Well, I’m pretty sure you must have seen the below equation before.
For those of you who don’t recognize this, this is the famous PYTHAGORAS EQUATION.
Geometry took shape thousands of years ago. Though many great minds of the past had a hand in building this branch of mathematics, you hear about some more than others. One of the most famous ones is Pythagoras. He was a philosopher, teacher, and gifted mathematician, and he’s accountable for one of the foremost important rules about right triangles you’ll use in the world of geometry: the Pythagorean Theorem.
Pythagoras was born around 569 BCE and died in 475 BCE. Pythagoras was born on Samos, an island just off the coast of present-day Turkey. it’s currently part of Greece. As a young man, he escaped political suppression and went to Croton in southern Italy.

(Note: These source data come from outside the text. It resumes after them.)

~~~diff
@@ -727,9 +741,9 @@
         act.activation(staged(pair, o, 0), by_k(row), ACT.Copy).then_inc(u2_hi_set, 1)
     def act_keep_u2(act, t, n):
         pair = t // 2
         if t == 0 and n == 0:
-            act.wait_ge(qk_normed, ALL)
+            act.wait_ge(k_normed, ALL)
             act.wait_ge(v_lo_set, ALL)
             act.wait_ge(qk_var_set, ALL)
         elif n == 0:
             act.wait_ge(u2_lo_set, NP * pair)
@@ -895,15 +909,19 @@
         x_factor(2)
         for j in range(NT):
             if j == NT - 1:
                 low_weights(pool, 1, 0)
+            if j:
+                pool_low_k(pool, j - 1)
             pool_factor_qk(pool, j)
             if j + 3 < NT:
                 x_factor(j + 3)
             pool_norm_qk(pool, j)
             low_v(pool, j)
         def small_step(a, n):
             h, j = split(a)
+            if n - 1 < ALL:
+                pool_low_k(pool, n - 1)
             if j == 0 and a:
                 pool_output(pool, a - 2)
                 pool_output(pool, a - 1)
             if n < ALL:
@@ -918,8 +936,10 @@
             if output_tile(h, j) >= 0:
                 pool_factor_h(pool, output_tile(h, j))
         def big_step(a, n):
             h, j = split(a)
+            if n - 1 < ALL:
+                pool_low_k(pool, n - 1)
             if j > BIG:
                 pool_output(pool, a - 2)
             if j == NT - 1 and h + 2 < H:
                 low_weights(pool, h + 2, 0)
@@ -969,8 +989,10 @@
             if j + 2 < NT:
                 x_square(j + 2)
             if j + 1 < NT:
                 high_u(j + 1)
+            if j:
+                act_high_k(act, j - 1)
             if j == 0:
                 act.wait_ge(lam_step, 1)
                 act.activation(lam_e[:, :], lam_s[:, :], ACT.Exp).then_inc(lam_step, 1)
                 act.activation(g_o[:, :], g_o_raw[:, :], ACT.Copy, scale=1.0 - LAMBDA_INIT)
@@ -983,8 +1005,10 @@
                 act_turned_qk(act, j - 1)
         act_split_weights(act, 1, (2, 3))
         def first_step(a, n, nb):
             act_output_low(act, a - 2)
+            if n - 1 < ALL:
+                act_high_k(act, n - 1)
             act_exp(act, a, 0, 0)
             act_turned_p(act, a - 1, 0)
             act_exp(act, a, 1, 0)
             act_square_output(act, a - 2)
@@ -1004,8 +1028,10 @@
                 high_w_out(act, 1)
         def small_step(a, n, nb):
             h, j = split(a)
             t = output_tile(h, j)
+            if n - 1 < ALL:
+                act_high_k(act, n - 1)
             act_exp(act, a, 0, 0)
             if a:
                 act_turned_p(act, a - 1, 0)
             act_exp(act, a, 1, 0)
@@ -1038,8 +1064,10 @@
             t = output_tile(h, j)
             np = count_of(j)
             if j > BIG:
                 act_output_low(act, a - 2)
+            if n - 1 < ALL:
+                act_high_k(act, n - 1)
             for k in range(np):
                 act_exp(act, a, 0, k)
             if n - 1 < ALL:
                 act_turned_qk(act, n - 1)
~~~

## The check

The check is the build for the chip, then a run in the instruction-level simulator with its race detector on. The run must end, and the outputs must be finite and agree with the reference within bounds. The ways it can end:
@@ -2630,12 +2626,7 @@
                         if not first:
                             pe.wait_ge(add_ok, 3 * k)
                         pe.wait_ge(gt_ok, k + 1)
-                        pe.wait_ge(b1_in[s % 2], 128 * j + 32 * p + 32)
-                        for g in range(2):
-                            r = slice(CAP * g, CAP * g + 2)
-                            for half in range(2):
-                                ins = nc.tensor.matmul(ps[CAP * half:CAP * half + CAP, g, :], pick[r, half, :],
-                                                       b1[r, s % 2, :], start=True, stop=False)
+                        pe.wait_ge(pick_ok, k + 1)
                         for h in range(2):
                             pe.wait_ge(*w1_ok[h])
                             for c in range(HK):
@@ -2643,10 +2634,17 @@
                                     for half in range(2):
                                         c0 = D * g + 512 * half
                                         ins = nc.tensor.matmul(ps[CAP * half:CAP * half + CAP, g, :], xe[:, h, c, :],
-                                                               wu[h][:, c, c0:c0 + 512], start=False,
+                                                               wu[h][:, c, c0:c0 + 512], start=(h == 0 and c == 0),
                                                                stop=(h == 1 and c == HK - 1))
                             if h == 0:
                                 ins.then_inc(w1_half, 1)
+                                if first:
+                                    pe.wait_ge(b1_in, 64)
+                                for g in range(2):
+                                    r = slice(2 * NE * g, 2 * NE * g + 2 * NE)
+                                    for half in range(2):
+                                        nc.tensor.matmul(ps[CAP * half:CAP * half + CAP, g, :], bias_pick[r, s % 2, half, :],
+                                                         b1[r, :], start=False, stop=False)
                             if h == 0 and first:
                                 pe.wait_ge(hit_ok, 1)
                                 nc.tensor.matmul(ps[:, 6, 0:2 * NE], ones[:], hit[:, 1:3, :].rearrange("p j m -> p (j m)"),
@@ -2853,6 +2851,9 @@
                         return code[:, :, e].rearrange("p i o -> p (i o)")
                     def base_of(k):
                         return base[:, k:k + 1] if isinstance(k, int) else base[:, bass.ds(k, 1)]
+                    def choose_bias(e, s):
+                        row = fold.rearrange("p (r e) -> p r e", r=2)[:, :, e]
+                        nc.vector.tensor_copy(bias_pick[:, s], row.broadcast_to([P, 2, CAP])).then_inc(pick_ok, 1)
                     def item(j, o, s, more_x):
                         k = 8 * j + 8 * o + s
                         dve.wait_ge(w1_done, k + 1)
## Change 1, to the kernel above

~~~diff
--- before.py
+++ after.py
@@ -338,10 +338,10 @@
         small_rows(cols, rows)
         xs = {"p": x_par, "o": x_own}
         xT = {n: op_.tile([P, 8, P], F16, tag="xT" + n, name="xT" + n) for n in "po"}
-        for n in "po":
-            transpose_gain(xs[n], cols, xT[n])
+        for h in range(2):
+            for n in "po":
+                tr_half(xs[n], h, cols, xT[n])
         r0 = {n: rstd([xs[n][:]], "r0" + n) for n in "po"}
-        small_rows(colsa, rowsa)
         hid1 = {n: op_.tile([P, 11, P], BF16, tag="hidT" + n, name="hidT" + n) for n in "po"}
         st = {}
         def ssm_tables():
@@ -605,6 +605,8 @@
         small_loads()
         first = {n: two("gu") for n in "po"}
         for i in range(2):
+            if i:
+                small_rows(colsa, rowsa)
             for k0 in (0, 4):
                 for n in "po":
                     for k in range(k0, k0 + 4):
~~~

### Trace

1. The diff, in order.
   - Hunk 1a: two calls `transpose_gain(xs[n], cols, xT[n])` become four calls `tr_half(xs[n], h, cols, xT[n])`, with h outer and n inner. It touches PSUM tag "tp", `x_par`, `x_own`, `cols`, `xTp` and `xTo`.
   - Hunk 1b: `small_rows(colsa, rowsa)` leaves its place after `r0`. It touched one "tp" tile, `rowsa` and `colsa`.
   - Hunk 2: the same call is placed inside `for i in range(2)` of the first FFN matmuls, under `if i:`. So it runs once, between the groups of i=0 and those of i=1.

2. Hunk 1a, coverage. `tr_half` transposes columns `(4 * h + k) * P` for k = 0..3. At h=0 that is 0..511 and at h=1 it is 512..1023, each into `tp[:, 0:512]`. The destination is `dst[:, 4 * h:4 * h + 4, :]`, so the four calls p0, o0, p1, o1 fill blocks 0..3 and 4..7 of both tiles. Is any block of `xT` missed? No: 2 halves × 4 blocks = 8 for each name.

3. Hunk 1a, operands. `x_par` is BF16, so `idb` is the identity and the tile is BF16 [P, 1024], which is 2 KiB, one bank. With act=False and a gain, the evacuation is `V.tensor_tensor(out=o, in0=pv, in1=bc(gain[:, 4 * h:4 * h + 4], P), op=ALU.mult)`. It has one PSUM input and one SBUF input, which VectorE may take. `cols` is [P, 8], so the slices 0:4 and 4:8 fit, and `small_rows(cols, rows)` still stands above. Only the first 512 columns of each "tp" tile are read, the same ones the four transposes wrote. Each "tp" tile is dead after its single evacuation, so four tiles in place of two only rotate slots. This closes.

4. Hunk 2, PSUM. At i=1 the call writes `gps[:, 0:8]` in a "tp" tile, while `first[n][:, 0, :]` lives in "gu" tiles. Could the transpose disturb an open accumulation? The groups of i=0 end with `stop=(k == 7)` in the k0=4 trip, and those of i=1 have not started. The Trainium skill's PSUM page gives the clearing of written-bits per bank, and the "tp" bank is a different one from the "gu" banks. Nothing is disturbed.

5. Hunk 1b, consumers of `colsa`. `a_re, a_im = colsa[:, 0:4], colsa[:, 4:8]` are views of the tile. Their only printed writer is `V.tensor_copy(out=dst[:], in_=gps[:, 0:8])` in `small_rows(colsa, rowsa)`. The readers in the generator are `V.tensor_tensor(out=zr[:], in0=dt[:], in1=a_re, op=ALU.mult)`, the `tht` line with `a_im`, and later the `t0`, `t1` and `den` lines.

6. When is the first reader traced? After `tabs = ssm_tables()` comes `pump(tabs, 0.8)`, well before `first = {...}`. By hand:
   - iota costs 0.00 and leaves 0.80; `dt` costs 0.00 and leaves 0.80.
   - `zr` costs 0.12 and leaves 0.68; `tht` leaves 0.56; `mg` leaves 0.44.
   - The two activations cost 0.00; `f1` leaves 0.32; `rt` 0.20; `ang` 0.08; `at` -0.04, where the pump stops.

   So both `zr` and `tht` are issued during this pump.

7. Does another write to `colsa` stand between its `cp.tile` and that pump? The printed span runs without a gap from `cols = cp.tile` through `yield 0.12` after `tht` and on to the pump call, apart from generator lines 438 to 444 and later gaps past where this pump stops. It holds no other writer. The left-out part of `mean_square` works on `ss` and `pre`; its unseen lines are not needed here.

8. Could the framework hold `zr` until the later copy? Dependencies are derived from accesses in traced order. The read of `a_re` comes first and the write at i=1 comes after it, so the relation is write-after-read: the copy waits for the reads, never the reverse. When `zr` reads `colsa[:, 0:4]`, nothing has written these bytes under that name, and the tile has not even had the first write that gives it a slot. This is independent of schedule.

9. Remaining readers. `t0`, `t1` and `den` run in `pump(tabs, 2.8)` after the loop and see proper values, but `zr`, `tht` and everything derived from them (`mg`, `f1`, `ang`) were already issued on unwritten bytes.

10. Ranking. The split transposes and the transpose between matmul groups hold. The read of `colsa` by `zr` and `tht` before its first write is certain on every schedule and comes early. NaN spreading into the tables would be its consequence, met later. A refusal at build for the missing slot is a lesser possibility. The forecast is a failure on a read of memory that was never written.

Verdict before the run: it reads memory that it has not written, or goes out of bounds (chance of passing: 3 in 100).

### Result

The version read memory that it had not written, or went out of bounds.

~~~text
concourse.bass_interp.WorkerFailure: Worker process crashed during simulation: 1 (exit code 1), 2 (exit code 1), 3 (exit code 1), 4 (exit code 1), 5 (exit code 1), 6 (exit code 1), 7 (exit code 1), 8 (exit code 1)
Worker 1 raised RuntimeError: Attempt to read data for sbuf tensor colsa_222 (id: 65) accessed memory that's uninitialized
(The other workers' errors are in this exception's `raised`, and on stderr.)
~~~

He studied in Memphis (Egypt) and Tyre and Byblos in Phoenicia.
The Theorem And Equation:
Theorem: “The square of the hypotenuse of a right-angled triangle is equal to the sum of the squares of the other two sides.”
A right-angled triangle always has one angle measuring 90 degrees. The hypotenuse, or the longest side, will be the one directly opposite to the right angle. When you’re using the Pythagoras theorem, it’ll always be your “c” side. Which one finally ends up being “a” or “b” really doesn’t matter one way or the other, but the side across from the right angles must be “c”; otherwise, you’re setting yourself up for an enormous fall.
The theorem tells that now if we know the length of the sides of AC and BC then we know the length of AB.
AB2 = AC2 + BC2
c2 = a2 + b2
For Proof of the Theorem, you may visit this link
Pythagorean Theorem Day or Pythagoras’ Theorem Day was celebrated on 08/15/2017 because the sum of the squares of the first two digits (8 & 15) equals the square of the last digit in the date (17).
These are the upcoming Pythagorean days.
December 16, 2020 (12/16/20 or 16/12/20): 12² + 16² = 20²
July 24, 2025 (7/24/25 or 24/7/25): 7² + 24² = 25²
Pythagoras is said to have refused to allow his concepts to be written down, but his students passed along his teachings to others. Eventually, this theorem went public and gave us the ability to seek out the length of any side of a right-angled triangle as long as we have a thought of what the opposite two might be.
This equation has such immense use. It is utilized in architecture and construction, laying out square angles, navigation, surveying, and many more making it one amongst the most effective equations found ever.